Facilitating the Spread of Knowledge and Innovation in Professional Software Development

Write for InfoQ

Topics

Choose your language

InfoQ Homepage Articles Overriding Sealed Methods in C#

Overriding Sealed Methods in C#

This item in japanese

Bookmarks

Key Takeaways

  • Methods have runtime metadata that we can examine and modify.
  • A method handle can be modified to point to a different method.
  • We can generate machine code in C# and execute it directly.
  • We can override any method this way, including built-in ones.
  • We can use this trick to modify wrappers around the WinAPI (or any other wrappers).

A method is a block of code that contains a series of instructions. It can be declared within a class, structure, or interface by specifying the method signature, which consists of the method’s name, parameters, the return value, and modifiers like its access level, abstract, or sealed.

A method signature must uniquely determine the method used in a given execution context. Depending on the context, the return value may be part of the signature (e.g., when determining the compatibility between a delegate and the method to which it points), or it may be ignored (e.g., when the method is overloaded).
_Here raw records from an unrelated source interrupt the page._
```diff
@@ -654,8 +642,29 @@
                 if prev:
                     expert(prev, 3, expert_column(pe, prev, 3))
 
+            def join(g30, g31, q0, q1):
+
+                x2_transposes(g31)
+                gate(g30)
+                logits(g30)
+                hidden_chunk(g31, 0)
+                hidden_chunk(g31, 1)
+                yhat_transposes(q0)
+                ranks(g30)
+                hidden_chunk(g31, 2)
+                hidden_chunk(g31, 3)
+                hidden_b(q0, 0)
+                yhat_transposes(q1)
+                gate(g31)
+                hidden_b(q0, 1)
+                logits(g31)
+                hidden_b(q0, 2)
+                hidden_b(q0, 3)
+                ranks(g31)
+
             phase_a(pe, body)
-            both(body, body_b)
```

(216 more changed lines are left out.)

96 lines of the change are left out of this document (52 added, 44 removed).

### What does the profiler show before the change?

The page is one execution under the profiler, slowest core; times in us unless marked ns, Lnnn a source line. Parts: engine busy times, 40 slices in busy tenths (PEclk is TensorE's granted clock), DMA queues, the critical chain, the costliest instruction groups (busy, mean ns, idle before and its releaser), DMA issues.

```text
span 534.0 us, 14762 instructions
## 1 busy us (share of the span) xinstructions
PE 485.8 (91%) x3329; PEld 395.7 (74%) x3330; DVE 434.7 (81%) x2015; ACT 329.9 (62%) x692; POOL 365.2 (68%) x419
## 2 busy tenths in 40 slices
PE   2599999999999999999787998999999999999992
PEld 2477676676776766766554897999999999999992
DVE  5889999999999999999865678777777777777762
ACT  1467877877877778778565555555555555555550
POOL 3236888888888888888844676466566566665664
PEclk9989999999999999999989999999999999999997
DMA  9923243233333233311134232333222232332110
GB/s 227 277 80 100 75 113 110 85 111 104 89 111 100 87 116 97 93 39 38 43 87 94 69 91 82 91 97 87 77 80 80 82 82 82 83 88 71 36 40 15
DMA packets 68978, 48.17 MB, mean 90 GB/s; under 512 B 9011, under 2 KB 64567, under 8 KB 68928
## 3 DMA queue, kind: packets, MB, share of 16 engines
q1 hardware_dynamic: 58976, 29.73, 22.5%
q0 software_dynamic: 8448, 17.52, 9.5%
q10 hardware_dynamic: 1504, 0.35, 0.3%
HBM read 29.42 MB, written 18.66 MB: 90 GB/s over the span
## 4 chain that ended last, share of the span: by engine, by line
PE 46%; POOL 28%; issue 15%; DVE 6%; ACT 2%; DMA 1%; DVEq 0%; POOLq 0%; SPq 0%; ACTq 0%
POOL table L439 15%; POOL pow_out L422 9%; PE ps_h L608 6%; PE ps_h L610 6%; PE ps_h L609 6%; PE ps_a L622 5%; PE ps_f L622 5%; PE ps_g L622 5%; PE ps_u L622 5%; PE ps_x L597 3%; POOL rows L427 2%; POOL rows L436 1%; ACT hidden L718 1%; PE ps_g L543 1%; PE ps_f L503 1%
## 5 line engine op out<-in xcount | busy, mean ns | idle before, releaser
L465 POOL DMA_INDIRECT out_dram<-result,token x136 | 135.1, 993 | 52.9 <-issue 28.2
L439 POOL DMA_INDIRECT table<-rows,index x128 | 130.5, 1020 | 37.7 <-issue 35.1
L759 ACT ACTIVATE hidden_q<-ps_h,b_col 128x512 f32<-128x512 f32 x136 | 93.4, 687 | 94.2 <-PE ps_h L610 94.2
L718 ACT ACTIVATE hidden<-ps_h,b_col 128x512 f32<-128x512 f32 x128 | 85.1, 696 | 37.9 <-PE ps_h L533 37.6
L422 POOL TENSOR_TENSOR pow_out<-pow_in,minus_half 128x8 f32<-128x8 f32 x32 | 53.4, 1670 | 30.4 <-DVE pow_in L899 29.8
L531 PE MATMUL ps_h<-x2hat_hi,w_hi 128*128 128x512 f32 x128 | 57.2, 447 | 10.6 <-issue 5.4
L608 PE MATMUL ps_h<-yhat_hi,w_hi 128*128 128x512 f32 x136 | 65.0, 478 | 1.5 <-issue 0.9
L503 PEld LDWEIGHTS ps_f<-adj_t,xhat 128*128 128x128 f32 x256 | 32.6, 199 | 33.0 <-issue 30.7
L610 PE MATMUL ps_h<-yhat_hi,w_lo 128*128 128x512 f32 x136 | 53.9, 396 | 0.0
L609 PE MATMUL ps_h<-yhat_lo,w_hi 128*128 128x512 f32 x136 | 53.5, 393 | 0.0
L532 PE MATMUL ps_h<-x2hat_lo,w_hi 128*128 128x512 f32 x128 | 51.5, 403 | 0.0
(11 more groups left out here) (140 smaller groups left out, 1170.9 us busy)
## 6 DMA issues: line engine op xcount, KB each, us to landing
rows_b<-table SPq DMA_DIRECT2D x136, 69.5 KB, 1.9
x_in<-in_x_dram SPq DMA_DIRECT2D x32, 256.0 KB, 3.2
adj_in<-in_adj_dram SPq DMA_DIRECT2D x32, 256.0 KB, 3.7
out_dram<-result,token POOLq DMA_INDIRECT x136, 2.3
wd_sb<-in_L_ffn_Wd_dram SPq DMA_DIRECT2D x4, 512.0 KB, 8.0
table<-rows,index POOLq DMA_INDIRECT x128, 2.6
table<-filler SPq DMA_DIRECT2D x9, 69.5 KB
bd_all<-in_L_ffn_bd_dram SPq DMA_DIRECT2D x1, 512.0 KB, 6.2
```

When we call a method, we need to provide both the method name and the method parameters. We don’t specify the return type in C#, but we need to do it in Intermediate Language (IL). This way, we can specify which method to call, and the .NET platform takes care of the rest of the process.

A method can also be virtual, which adds support for polymorphic execution via late-binding mechanism (the method can be redefined in derived classes). This is one of the cornerstones of Object-Oriented Programming, and it is widely used in C#. However, not all methods can be virtual and support overriding - static methods, constructors, or operators do not support this mechanism. We can also mark a method as sealed to stop it from being overridden in subclasses even if it is marked as virtual in the base class.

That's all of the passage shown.